The final VR game to mention here is 2017’s The Exorcist: Legion VR, which technically has more in common with the recent Exorcist TV series, which in itself, serves as a sequel to the classic 1973 William Friedkin film of the same name and William Peter Blatty’s books which inspired the films. The Exorcist VR experience is cited as one of the best in recent years, with true immersion and deeper gameplay than most VR horror experiences can offer. It inspires true feelings of terror from start to finish and is something most horror fans or Exorcist fans should experience if your heart can take it.
Oddly enough, everyone’s favorite slasher villain doll who just won’t die finally got his own video game in 2013, with Chucky Slash & Dash for mobile platforms. Unfortunately, it’s just a Temple Run clone with strange Child’s Play references thrown in here and there. It would’ve been nice to have a game where you play as Chucky and stalk people down, but that’s not what they had in mind for his video game debut.
The last title to mention here is a weird one since it’s not a game innately based on a horror film, but one that technically has more horror film pedigree than anything else on the market right now, and that’s Dead By Daylight. While the game itself is an asymmetrical multiplayer game where four survivors have to subvert and escape from one of many horrific villains as the main premise, it’s the subsequent additions to the game where it starts to pull its weight in horror cred.
While Dead By Daylight‘s in-house created killers were all generally inspired by something from a horror film, they eventually started to bring in several killers that were officially licensed from real horror film properties. These include Halloween, Texas Chainsaw Massacre, Nightmare on Elm Street, Saw, Scream, Evil Dead, Stranger Things, and even Silent Hill.

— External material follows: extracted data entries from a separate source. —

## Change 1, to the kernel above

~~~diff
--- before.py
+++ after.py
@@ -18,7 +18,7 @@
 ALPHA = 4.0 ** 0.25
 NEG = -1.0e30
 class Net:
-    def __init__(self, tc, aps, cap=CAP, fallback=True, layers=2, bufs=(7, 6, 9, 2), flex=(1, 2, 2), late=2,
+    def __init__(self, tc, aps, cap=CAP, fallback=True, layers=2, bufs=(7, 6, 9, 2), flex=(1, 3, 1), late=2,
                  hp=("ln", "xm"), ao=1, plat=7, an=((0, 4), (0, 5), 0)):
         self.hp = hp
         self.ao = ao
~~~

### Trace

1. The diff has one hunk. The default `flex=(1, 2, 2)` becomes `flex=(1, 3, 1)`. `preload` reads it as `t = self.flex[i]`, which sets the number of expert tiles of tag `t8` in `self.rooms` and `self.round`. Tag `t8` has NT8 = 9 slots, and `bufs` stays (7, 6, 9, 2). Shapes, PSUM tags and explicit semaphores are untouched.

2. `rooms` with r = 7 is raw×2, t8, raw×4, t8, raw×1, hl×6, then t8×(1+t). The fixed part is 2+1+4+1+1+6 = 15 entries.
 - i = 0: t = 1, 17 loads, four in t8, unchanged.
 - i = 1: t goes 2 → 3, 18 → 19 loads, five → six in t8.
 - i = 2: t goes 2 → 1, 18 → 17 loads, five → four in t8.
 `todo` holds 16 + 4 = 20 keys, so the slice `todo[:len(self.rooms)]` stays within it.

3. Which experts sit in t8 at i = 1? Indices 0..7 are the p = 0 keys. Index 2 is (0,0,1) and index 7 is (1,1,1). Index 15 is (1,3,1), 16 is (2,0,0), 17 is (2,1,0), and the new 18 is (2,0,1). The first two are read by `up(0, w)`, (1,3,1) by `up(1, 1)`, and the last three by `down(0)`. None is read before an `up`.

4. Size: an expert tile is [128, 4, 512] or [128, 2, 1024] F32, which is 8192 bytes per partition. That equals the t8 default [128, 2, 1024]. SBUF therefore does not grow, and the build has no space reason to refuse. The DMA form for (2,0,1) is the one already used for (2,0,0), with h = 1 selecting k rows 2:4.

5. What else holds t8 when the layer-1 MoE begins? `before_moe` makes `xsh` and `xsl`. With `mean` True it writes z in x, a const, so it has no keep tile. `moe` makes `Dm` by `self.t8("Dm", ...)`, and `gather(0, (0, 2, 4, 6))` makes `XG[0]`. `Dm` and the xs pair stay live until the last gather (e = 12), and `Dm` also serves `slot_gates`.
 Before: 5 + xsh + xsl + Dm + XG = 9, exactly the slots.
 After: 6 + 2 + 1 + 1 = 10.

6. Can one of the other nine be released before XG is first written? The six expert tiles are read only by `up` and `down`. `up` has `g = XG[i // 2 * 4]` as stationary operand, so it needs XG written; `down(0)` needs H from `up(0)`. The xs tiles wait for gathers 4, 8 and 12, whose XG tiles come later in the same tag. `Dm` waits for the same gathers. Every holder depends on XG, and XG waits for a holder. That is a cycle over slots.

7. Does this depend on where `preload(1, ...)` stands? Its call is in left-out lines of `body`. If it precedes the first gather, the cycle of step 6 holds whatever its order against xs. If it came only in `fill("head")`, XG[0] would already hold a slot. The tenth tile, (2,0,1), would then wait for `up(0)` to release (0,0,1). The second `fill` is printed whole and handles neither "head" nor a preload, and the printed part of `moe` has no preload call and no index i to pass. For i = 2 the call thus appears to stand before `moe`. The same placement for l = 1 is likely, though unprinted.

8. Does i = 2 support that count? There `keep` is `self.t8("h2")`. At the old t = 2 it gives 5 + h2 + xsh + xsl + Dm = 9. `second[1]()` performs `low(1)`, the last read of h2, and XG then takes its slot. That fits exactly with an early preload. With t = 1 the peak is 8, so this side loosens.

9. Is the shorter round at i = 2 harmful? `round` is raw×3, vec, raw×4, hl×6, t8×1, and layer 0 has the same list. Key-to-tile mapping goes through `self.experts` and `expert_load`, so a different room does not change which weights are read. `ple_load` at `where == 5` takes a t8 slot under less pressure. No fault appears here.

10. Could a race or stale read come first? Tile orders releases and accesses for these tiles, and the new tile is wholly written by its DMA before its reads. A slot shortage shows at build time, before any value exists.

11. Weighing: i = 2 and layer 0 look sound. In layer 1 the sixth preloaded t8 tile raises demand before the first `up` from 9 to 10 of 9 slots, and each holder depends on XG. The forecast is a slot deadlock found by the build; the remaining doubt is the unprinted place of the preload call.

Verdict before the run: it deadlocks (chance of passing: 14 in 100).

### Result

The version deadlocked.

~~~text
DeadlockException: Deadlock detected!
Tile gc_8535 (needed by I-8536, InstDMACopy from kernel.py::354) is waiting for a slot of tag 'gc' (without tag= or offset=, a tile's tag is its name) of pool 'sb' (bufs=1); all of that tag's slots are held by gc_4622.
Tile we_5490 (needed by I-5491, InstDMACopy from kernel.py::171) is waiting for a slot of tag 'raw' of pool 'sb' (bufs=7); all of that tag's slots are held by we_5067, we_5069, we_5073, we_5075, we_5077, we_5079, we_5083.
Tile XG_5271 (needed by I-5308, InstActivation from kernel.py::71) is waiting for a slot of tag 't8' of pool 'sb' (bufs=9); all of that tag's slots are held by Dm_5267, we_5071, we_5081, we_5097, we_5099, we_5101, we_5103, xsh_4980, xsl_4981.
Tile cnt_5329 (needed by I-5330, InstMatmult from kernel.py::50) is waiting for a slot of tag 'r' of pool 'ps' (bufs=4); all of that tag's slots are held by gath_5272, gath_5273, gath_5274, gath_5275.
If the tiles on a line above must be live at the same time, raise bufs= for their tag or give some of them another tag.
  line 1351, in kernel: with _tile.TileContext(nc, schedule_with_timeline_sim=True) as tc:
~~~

On top of the killers from the films being added, each killer also usually comes with a new stage and a new survivor character from that same film franchise. So, as of 2020, Dead By Daylight is full of licensed horror film content. The list of horror crossovers may be expanding even more soon, but with the amount of horror movie icons they’ve already been able to add into the game, it at least makes the honorable mention list here.
Hopefully, we’ll continue to see more successful film-to-game crossovers in the future. The results can be truly great when the effort and the thought are there to make the game feel like an extension or expansion of the film universes we love. Since we’re smack in the middle of the best time of the year for revisiting our favorite horror films, you might also want to expand your viewing into visiting or revisiting some of these games as well to top off your experience and have a little more fun.